- [Task requirements]: Search the entries for lines with the string "three" and say how many there are, giving only the number.

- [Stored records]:

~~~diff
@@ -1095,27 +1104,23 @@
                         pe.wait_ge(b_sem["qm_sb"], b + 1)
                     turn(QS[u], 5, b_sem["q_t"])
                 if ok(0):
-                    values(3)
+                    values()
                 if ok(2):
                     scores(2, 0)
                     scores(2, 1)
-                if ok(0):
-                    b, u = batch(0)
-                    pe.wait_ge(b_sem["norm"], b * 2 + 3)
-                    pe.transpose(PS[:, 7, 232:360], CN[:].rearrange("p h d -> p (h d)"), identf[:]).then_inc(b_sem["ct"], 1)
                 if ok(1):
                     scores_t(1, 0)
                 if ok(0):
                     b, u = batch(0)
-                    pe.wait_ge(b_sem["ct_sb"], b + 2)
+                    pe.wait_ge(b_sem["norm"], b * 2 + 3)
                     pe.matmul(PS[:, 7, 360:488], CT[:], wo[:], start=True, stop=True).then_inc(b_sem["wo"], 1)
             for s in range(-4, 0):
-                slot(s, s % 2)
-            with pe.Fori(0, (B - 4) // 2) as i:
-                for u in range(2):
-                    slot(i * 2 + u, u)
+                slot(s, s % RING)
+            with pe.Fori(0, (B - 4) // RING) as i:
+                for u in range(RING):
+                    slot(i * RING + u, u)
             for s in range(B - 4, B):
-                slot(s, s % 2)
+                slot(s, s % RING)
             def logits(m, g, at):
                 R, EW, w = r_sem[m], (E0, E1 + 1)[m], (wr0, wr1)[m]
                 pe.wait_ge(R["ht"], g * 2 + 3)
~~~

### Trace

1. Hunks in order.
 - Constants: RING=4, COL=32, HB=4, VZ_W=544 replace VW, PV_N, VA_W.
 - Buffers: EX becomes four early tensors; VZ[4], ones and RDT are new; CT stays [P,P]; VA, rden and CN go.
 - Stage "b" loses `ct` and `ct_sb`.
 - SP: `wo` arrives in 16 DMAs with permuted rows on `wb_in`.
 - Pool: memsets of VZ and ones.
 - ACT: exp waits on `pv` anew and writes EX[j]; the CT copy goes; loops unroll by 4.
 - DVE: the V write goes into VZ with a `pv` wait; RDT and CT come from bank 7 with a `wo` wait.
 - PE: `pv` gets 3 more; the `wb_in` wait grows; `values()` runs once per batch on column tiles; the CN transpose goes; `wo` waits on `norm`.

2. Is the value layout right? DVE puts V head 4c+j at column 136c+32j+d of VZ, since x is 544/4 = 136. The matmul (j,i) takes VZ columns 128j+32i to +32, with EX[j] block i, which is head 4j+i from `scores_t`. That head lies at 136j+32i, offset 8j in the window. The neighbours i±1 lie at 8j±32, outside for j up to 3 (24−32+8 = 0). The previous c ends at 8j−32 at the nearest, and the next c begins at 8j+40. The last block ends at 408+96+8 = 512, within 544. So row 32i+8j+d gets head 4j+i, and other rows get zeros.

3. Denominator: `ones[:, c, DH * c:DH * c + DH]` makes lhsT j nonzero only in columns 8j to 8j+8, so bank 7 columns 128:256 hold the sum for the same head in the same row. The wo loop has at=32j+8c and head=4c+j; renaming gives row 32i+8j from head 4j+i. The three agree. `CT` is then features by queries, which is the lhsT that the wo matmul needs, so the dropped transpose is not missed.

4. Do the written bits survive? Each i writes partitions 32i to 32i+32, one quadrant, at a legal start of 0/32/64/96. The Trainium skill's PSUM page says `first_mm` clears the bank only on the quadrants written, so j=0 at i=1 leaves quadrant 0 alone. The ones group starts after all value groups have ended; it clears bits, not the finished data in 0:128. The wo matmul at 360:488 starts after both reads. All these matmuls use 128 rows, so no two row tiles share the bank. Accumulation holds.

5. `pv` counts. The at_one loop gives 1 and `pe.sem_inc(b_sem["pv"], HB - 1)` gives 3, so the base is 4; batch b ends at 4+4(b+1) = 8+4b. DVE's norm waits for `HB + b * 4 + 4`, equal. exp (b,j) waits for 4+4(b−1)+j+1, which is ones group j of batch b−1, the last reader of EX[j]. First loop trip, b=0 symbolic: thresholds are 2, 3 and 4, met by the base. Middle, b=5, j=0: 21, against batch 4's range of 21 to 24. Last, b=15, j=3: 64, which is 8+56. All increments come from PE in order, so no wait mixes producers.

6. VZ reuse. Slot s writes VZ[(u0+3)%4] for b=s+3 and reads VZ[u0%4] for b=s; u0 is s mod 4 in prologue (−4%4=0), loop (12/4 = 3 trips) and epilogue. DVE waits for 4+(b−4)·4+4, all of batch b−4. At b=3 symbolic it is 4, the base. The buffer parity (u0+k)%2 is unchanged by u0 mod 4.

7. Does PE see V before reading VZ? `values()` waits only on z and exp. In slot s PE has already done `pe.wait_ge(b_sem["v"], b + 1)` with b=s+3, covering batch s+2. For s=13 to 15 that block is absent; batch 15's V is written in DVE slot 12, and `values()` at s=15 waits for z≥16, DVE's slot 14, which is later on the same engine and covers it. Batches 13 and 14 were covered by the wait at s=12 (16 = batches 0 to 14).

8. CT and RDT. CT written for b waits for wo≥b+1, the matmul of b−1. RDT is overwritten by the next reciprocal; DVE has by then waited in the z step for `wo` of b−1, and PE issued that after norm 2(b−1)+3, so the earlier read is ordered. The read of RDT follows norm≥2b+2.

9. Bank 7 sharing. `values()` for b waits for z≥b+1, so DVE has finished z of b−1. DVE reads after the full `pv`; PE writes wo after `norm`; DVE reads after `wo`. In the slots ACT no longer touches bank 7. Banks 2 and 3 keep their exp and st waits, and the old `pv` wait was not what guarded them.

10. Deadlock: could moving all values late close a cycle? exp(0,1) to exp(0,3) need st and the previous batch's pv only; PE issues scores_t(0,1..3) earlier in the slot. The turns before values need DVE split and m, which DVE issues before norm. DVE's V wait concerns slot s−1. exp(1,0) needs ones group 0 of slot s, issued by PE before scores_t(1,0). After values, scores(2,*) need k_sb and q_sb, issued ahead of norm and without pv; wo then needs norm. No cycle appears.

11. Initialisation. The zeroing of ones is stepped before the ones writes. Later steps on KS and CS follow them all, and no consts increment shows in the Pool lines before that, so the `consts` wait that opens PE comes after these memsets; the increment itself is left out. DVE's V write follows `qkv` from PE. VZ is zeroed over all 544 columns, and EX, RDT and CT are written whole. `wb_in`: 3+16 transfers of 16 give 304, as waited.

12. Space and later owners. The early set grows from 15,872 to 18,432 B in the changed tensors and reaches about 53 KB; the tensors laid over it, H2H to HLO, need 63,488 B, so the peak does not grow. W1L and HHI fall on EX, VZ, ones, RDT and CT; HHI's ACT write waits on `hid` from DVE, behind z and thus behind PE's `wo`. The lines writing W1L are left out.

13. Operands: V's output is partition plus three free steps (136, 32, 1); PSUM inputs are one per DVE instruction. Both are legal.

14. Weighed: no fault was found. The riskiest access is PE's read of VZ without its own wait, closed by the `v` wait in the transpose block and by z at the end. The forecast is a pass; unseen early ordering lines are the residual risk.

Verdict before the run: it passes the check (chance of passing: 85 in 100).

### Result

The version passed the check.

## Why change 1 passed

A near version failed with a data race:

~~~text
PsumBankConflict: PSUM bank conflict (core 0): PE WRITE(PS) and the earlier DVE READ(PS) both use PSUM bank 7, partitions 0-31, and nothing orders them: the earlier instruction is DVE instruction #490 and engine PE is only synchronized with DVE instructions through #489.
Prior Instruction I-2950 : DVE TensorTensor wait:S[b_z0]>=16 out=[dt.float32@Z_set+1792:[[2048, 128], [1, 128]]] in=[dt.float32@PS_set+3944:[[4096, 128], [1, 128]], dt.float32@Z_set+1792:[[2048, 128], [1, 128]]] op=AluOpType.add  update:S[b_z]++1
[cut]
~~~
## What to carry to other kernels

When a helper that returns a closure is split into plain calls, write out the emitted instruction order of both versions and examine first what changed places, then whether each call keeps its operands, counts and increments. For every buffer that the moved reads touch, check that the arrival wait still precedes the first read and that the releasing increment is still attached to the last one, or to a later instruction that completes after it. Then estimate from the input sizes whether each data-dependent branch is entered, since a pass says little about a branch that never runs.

- [Written reply]: 2